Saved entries
=== Begin Enclosure ===
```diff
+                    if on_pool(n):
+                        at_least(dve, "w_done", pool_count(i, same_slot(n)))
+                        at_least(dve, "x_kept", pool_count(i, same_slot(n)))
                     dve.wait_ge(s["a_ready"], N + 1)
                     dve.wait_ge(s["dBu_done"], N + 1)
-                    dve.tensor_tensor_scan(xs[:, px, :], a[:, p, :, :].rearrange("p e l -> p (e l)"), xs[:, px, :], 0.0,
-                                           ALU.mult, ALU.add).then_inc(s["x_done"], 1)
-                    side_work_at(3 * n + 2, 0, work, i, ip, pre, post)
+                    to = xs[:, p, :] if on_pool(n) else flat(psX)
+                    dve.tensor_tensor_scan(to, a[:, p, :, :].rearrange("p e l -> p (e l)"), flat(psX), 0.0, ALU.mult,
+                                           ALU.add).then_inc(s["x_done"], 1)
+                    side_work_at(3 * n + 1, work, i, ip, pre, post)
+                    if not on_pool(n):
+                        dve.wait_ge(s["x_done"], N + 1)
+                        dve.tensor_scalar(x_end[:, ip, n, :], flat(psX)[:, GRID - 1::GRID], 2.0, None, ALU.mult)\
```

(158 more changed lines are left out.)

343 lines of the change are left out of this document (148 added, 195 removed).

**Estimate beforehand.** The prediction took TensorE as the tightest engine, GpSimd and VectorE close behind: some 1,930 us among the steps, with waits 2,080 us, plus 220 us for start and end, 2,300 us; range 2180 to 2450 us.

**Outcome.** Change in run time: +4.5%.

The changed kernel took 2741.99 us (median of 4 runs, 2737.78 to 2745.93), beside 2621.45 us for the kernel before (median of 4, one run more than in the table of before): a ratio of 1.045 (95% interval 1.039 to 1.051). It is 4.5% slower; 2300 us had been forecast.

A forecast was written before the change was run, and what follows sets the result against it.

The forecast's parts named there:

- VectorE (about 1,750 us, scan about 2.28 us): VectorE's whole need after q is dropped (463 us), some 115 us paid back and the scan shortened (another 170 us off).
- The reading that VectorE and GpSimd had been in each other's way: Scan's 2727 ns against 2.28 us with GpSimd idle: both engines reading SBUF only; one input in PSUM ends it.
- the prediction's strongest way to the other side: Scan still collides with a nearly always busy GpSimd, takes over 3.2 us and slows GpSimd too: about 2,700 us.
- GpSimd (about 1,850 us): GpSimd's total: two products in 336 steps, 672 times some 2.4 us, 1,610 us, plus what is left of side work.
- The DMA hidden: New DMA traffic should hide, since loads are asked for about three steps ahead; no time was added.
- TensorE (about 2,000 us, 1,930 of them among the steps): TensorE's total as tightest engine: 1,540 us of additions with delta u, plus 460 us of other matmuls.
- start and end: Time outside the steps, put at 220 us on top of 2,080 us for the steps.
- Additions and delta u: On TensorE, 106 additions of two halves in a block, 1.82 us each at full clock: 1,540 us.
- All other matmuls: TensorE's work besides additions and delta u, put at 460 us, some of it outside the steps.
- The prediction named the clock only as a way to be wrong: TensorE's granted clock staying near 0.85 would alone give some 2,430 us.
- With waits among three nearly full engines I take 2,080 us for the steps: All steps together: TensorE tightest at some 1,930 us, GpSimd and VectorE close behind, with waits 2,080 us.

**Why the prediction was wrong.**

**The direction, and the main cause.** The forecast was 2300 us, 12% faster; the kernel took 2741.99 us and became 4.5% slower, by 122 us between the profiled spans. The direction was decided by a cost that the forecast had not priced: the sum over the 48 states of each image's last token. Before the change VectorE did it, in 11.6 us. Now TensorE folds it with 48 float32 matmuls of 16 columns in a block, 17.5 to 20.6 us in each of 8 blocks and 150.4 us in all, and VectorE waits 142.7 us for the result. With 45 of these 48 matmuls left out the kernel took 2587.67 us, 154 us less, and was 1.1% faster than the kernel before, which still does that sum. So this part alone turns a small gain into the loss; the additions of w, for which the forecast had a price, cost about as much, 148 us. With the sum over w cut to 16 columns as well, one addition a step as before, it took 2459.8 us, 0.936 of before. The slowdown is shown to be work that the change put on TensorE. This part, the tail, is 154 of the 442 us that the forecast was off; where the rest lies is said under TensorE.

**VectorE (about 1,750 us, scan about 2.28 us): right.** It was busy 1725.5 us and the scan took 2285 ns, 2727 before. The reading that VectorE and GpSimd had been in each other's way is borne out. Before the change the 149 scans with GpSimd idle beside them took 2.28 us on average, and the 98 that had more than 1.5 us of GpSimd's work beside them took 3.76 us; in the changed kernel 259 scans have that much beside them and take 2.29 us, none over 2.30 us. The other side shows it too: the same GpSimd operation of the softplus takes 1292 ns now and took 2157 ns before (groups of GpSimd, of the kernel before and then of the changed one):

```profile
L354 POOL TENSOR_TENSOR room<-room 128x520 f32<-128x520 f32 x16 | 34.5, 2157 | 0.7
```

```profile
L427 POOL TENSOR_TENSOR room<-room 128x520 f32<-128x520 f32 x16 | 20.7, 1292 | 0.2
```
=== End Enclosure ===
=== Begin Enclosure ===
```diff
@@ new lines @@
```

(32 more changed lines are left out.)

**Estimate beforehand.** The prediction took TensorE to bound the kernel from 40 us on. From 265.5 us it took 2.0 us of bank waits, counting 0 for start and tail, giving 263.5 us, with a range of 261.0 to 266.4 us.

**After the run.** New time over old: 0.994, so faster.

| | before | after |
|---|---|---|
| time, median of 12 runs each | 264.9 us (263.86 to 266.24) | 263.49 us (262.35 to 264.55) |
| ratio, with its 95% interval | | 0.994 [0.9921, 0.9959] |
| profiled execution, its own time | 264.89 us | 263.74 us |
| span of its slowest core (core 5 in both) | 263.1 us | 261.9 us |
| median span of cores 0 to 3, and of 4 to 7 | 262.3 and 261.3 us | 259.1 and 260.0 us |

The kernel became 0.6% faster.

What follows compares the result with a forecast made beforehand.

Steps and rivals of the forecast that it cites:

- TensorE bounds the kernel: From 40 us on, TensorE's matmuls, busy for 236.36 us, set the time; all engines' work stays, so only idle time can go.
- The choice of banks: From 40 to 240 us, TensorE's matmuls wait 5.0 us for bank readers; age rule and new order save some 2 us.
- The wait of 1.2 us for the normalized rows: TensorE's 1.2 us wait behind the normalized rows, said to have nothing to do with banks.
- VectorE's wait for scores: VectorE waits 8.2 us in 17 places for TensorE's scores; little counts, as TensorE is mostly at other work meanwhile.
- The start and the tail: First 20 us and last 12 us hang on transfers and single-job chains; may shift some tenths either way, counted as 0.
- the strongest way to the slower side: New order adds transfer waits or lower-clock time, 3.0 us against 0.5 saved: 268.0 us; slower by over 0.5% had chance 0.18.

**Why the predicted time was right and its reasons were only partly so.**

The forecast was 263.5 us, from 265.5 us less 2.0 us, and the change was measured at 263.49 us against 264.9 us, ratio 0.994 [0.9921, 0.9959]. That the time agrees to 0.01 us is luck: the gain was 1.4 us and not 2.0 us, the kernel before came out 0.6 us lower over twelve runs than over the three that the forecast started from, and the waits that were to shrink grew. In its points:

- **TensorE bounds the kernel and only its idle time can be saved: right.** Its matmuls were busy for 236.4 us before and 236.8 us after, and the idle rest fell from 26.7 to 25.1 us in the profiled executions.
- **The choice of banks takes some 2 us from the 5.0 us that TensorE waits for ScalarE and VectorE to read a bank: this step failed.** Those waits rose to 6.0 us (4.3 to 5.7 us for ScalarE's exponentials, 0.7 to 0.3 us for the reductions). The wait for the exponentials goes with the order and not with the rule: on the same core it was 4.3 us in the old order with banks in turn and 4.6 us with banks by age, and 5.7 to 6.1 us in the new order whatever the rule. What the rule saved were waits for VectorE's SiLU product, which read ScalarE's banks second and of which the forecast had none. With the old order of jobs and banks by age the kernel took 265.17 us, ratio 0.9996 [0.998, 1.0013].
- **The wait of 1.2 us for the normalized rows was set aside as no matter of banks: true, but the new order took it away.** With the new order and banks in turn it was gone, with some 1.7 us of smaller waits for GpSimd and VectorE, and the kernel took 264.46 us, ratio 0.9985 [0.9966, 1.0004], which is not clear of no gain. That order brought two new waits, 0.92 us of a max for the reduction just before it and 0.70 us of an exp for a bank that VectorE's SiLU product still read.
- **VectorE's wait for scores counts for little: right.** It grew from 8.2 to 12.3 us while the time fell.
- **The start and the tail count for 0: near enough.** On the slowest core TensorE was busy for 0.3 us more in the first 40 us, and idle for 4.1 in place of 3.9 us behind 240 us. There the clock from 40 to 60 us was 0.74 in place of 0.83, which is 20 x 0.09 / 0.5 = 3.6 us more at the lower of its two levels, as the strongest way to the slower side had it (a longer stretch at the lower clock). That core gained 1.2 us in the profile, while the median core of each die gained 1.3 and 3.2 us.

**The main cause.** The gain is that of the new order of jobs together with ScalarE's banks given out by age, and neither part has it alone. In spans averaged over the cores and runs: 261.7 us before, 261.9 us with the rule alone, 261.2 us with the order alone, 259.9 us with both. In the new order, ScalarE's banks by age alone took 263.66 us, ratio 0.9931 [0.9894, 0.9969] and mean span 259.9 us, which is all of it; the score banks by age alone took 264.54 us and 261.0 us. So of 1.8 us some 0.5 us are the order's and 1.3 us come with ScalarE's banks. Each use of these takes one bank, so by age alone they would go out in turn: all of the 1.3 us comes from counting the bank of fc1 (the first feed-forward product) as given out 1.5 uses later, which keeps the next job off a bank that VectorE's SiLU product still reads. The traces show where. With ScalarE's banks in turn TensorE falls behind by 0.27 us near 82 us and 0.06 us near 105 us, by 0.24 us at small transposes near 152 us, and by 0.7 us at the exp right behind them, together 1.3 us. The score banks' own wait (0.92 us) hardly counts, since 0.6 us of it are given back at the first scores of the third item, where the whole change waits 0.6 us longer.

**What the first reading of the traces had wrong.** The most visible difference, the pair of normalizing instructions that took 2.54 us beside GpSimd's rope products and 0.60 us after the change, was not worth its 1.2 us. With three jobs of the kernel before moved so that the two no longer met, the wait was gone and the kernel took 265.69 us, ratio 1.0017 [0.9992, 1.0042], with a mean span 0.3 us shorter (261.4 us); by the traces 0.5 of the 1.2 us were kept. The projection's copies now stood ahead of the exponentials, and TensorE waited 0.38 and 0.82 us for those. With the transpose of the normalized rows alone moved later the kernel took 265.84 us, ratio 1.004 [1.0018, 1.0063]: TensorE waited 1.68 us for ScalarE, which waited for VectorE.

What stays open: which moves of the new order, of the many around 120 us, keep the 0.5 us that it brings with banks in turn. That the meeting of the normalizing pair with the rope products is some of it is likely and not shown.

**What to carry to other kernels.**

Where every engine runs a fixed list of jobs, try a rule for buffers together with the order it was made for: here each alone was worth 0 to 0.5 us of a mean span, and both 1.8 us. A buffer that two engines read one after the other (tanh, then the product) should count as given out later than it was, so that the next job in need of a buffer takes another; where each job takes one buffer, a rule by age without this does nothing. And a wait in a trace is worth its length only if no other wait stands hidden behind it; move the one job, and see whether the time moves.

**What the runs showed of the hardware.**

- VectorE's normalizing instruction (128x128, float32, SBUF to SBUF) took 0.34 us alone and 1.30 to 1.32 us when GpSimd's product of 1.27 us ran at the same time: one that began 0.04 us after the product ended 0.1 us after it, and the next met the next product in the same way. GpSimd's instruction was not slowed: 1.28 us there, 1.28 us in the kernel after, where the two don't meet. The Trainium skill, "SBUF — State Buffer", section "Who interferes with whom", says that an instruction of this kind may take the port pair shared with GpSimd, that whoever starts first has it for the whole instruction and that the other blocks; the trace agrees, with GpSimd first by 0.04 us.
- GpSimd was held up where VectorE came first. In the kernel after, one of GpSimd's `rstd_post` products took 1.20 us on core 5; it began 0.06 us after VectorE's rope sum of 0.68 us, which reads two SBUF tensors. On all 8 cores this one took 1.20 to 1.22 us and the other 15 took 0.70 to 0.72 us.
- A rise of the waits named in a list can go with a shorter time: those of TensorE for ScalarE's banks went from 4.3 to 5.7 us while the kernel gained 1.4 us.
=== End Enclosure ===
--- EXERCISE DIRECTIONS ---
Print, from the entries above, the line with "- start and", the line with "prediction was wrong.**" and all lines between them, exactly and with nothing else.

--- FINISHED EXERCISE ---
- start and end: Time outside the steps, put at 220 us on top of 2,080 us for the steps.
- Additions and delta u: On TensorE, 106 additions of two halves in a block, 1.82 us each at full clock: 1,540 us.
- All other matmuls: TensorE's work besides additions and delta u, put at 460 us, some of it outside the steps.
- The prediction named the clock only as a way to be wrong: TensorE's granted clock staying near 0.85 would alone give some 2,430 us.
- With waits among three nearly full engines I take 2,080 us for the steps: All steps together: TensorE tightest at some 1,930 us, GpSimd and VectorE close behind, with waits 2,080 us.

**Why the prediction was wrong.**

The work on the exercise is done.